Coronavirus update: Student Health Services Interim Director speaks on UNF response to coronavirus

Christian Ayers, Intern Reporter

A seafood market in Wuhan, China is the epicenter of a coronavirus outbreak that has infected thousands. So far, a few cases of the outbreak, currently known as 2019-nCoV, spread to other Asian countries: Thailand, Taiwan, South Korea, and Japan. So far, five cases of 2019-nCoV have been reported in the United States, the first of which arose in Washington on Jan. 15.

Map shows countries with cases of confirmed novel coronavirus 2019 as of January 27, 2020. Credit CDC.

A coronavirus is an amalgamation of multiple viruses that typically result in symptoms like respiratory infections and fever. This particular coronavirus garnished comparisons to previous epidemics like severe acute respiratory syndrome (SARS) and Middle East respiratory syndrome (MERS), which were spread to humans by animals like cats and bats.

Nursing Instructor at UNF’s Student Health Services Pat Richards says the university is aware of the disease and are taking preemptive measures to protect against it.

“The Chinese government is saying this is serious, it’s not an international crisis at this point, but it is serious,” Richards said. “They have actually closed down Disneyland in China, places people will gather. And maybe if you have one person who has it and spreads it, it can become a nightmare to try to contain.”

2019-nCoV was first reported to have spread from animals to humans, but the CDC says there is evidence that human-to-human spread is occurring. The World Health Organization (WHO) and the Center for Disease Control (CDC) are currently monitoring the situation and will continue to provide updates as it develops.

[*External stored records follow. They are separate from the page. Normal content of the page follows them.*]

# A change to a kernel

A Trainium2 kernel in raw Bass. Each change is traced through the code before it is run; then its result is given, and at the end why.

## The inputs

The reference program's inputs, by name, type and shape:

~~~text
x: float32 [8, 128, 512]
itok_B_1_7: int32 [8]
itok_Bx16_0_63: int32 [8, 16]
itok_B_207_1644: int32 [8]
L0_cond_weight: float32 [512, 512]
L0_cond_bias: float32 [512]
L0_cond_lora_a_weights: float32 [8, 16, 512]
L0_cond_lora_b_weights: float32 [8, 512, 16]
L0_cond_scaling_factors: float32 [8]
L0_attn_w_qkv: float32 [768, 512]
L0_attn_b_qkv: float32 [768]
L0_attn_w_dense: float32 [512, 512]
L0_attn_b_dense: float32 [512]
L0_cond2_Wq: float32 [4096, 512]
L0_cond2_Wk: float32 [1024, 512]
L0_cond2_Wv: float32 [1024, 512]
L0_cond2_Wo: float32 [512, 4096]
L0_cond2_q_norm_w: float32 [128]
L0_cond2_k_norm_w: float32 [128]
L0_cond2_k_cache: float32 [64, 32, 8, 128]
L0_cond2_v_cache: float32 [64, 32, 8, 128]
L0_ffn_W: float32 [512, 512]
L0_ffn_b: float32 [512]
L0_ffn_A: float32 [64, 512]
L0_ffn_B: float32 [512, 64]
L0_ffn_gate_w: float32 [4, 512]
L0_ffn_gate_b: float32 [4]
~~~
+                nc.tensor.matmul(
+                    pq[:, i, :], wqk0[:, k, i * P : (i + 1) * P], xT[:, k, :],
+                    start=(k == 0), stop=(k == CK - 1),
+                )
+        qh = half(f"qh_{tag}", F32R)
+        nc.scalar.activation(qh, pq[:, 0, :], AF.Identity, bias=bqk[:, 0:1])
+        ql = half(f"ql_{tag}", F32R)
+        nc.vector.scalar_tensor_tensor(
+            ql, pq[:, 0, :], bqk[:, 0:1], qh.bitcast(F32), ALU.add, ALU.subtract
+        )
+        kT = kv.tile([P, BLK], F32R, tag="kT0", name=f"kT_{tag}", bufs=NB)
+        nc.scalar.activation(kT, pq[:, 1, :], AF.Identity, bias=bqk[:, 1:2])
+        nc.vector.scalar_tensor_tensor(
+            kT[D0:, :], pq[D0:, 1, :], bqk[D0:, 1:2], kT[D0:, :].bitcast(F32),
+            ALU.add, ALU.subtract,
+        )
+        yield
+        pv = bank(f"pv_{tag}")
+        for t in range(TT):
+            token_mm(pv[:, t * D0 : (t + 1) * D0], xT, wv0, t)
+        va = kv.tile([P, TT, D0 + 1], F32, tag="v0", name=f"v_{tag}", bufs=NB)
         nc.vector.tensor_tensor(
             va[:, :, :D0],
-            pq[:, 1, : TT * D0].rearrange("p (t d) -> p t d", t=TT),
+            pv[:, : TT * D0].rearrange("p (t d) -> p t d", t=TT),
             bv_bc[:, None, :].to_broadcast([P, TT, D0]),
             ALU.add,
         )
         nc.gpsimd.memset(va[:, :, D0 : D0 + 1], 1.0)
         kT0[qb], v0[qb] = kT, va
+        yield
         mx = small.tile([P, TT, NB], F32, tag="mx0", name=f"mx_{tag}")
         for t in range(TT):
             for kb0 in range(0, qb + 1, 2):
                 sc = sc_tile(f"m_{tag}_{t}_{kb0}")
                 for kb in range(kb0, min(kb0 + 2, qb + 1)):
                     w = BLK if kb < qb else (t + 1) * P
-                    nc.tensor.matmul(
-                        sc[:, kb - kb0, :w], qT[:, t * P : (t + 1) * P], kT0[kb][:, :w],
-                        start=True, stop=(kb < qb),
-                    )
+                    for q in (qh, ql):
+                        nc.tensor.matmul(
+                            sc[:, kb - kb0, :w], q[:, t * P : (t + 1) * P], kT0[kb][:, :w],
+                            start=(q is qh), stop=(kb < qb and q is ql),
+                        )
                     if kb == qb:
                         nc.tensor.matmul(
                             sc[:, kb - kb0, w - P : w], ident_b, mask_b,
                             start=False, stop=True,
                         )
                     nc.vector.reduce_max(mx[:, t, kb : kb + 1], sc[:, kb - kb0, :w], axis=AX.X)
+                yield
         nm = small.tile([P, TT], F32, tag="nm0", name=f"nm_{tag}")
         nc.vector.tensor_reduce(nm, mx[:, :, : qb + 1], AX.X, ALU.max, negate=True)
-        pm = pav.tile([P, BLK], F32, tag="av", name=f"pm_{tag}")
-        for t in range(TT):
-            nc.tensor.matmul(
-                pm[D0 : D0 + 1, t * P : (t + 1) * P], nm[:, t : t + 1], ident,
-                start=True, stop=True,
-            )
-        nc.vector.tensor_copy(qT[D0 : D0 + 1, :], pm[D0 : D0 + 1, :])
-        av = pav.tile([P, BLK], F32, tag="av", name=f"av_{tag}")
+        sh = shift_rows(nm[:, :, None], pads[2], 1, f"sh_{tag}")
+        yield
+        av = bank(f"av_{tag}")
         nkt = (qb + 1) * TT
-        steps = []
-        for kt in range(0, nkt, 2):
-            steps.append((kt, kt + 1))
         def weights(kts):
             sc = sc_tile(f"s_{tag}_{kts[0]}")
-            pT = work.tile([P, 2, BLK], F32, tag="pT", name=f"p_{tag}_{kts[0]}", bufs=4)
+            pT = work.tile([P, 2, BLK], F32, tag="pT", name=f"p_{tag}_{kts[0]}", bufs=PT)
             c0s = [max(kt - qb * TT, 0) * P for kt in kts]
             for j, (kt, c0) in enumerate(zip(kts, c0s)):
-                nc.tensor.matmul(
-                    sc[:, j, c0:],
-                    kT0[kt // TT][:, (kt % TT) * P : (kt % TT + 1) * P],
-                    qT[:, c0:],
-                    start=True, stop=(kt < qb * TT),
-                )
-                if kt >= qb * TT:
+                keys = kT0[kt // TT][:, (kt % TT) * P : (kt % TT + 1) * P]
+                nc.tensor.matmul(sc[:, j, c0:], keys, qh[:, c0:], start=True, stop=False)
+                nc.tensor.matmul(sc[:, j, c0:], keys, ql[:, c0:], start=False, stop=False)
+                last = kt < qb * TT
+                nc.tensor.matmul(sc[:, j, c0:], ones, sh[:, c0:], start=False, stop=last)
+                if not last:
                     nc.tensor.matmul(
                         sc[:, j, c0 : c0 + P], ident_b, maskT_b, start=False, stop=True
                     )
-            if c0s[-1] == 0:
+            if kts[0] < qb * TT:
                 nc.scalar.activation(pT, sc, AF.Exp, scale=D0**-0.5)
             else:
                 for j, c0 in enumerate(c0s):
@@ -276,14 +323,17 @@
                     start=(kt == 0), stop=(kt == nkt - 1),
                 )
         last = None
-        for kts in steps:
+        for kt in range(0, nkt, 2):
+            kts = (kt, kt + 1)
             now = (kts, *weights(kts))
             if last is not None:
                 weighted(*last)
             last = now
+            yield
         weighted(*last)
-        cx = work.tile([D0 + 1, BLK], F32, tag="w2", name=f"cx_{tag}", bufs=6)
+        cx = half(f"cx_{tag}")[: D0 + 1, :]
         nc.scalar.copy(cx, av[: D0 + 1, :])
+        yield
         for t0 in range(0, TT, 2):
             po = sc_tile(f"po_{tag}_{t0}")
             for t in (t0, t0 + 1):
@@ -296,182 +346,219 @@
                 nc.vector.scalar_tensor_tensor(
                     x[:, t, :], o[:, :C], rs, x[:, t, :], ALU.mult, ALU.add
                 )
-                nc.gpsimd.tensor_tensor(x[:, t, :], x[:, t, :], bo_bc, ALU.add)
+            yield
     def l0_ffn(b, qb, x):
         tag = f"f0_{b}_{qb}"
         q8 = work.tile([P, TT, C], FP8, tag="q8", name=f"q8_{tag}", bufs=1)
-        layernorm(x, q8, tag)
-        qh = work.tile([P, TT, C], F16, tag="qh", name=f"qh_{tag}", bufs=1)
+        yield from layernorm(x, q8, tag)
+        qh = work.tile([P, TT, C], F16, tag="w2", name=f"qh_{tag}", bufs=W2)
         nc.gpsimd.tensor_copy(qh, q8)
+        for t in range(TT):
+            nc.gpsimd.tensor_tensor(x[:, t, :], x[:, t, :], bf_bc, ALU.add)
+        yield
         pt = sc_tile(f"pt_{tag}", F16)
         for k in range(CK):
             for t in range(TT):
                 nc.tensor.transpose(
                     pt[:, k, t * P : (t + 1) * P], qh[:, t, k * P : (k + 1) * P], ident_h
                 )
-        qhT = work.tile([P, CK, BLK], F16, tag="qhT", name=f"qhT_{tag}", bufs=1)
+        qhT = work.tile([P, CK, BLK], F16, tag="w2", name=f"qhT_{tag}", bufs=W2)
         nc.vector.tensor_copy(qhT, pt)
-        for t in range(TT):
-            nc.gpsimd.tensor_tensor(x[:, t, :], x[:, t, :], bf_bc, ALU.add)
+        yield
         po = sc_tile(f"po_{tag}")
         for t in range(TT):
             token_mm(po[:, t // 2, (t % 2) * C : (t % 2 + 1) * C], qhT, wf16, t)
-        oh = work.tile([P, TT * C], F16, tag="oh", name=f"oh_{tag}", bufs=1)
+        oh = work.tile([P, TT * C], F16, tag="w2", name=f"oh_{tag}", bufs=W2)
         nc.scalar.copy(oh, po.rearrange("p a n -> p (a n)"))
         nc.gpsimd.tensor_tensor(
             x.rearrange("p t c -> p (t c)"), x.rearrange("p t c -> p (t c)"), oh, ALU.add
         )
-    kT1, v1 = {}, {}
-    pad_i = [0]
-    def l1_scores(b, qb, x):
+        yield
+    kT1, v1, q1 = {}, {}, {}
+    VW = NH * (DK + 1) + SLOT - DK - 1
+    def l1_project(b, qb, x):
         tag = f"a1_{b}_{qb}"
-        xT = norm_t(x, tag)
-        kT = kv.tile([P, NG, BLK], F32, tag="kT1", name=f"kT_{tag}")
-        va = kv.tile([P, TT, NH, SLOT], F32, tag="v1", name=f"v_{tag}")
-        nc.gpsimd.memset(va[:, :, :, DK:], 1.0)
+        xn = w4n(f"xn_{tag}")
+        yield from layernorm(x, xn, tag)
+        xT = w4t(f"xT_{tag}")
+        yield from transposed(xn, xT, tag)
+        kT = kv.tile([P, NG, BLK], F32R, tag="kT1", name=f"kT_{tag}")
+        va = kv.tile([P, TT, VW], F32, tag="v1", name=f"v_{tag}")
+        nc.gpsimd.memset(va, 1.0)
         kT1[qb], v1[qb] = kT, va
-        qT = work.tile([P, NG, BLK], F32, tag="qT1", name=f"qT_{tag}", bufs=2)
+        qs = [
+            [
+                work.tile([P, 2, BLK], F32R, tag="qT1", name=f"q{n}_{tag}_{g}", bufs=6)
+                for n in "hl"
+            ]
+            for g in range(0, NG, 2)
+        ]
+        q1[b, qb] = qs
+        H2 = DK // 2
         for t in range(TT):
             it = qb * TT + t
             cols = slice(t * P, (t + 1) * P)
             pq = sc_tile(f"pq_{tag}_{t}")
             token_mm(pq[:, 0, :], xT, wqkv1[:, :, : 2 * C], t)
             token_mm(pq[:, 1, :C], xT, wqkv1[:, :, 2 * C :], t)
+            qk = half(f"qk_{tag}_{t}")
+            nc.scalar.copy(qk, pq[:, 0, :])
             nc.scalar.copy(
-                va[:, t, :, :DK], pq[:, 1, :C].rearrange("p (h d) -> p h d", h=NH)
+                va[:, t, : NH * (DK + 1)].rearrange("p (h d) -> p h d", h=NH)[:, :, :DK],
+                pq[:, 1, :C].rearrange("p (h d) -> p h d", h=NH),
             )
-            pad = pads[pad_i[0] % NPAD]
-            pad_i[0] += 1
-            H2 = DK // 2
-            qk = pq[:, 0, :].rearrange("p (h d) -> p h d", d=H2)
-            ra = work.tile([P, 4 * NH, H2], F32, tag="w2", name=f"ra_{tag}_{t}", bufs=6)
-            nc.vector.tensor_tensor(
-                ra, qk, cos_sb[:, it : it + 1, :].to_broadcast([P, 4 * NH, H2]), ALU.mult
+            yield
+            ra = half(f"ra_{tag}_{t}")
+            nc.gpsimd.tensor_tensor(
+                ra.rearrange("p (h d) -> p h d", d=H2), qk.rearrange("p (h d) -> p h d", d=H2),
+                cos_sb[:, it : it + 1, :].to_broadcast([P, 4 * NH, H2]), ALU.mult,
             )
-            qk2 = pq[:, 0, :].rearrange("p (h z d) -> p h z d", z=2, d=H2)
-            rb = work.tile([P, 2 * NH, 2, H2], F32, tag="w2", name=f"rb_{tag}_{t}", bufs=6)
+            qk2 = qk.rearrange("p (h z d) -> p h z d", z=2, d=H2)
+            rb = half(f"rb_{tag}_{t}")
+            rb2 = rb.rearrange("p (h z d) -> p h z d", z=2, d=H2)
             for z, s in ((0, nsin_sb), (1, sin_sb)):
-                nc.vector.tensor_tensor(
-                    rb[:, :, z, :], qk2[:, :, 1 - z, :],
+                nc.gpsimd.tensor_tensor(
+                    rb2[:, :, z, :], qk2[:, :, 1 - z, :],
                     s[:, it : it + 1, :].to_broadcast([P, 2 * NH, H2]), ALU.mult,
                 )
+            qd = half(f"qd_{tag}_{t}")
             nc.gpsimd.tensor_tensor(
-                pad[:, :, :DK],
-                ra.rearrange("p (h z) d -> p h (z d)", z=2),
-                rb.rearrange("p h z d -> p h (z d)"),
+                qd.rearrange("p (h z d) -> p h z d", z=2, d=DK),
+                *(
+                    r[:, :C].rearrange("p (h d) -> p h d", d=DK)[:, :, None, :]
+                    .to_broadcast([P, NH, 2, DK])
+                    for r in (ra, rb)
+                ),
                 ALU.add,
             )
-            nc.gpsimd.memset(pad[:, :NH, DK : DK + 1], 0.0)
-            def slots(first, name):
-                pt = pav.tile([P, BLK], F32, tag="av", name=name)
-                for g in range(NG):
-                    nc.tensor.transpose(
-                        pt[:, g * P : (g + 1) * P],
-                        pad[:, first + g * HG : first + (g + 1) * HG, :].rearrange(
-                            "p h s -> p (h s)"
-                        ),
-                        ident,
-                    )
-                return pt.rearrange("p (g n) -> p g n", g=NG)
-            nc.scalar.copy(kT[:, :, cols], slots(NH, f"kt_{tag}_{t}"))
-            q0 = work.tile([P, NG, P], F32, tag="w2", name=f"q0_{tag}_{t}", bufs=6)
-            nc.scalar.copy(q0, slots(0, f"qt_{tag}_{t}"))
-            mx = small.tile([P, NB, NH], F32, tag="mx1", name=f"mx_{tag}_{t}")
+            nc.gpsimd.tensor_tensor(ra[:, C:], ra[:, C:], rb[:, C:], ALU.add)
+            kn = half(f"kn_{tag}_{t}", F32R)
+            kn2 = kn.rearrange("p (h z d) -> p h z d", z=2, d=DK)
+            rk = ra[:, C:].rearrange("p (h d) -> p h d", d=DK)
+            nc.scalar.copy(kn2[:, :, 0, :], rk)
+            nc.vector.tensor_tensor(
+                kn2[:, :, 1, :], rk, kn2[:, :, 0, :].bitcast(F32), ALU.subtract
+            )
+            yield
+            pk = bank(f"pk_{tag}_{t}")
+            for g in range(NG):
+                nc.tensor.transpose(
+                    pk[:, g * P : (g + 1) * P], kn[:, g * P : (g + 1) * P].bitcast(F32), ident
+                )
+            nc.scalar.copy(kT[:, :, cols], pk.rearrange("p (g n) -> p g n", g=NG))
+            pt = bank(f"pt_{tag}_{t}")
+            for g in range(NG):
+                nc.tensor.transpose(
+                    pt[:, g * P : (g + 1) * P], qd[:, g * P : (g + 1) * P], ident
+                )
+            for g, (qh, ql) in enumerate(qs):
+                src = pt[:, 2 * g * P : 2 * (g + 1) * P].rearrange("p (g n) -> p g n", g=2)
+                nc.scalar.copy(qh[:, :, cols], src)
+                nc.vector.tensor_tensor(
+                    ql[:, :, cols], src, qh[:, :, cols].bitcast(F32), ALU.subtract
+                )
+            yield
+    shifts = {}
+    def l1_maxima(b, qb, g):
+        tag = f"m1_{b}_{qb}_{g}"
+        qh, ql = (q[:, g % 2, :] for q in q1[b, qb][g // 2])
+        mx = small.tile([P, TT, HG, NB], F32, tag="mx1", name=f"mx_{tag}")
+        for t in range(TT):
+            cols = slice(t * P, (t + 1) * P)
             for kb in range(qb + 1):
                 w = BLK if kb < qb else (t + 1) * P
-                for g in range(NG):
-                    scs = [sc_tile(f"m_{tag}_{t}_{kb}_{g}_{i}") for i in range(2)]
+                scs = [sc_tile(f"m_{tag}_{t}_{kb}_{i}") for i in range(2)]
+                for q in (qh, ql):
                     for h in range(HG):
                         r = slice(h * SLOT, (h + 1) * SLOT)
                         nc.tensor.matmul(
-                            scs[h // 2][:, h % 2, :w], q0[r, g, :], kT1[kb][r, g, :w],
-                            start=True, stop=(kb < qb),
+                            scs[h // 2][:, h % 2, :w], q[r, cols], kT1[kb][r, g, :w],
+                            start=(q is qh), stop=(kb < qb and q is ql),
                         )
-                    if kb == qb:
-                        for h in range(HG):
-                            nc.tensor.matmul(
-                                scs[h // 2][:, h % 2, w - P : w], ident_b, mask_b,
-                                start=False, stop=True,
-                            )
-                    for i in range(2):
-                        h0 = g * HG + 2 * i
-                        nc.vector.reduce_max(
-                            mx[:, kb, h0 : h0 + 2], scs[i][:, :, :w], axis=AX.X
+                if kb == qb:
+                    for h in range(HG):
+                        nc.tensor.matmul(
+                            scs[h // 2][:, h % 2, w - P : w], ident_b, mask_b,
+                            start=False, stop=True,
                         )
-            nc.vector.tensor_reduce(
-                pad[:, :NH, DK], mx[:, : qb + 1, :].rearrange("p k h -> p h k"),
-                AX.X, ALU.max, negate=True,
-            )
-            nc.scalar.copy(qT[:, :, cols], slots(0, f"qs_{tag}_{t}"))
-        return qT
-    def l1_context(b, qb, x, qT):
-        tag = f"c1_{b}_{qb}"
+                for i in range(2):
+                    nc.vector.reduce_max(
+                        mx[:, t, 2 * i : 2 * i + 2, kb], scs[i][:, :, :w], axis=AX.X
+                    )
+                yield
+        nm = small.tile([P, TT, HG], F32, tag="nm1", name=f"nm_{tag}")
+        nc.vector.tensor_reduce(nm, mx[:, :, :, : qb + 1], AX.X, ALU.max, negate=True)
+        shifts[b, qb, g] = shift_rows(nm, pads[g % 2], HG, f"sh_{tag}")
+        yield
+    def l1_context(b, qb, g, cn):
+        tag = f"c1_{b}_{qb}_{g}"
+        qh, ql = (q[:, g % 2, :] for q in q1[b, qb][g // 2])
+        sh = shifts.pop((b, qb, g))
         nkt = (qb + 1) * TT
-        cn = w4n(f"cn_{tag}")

“I just want the students and the parents and the people to know that we are aware of it, we’re on top of it, we are not taking it lightly, we are paying attention,” Richards said. “It’s a virus so we have to continue to react to it as a virus.”

UNF coronavirus safety flyer, courtesy of Student Health Services.

The CDC implemented prevention protocol weeks in advance prior to the Jan. 15 case in the U.S. The patient was treated and a specimen of their disease was sent to the CDC. The CDC used a Real Time Transcription-Polymerase Chain Reaction test (rRT-PCR) and confirmed the diagnosis that the disease was indeed 2019-nCoV. The CDC considers this a serious public health situation, but insists the immediate risk to the US public is minimal. There are currently limited resources for treating 2019-nCoV, and there is no vaccine thus far.

“We’ve had, so far, five cases in the United States. All of them seem to be responding to supportive treatment. It is a virus, so there’s no antibiotics or particular medicines that seem to make it better,” Richards said. “The testing can take a long time, as in a week or two, to get the results back, so the person is better, or not, by then.”

The risk of infection from 2019-nCoV at UNF is very minimal, but Richards insists that students who have flu-like symptoms should go to Student Health Services for a checkup.

“Anyone certainly who wants to come by here and have us check them for influenza or an illness, they can do that,” Richards said.

A large factor in the spread of diseases like SARS and other viruses is intercontinental travel. The CDC’s response to the new coronavirus included protocols to screen at major international airports worldwide including Atlanta (ATL), Chicago (ORD), Los Angeles (LAX), New York City (JFK), and San Francisco (SFO). If you are expecting to travel by air in the coming weeks, especially to and from Asia, be prepared for extended security protocol time as the CDC and health officials globally try to corral this coronavirus.

“We do not have any students currently in China. We are not sending any groups to China in the near future, until later in the spring,” Richards said. “And we’ll have to see how that evolves. Right now it’s all just watch and wait.”

From 2002 to 2004, the SARS coronavirus infected 8,098 people and killed 774, according to the WHO. Eight cases of SARS reared in the United States, and each of these patients previously traveled to places where the SARS outbreak reached. Coronaviruses like these are typically difficult to analyze and study because they mutate as the disease develops and spreads, Richards said.

“Most of the universities in Florida are saying our risk at this time seems very low,” Richards said. “That does not mean that we are not concerned. What I want people to do is not panic. Keep your feet on the ground and pay attention to your environment. And listen to your body. If you feel sick, come in and get checked.”

The CDC recommends standard hygiene practices to prevent further spread of the disease. Wash your hands often, avoid sick people and stay home when you are sick, and clean and disinfect frequently touched objects.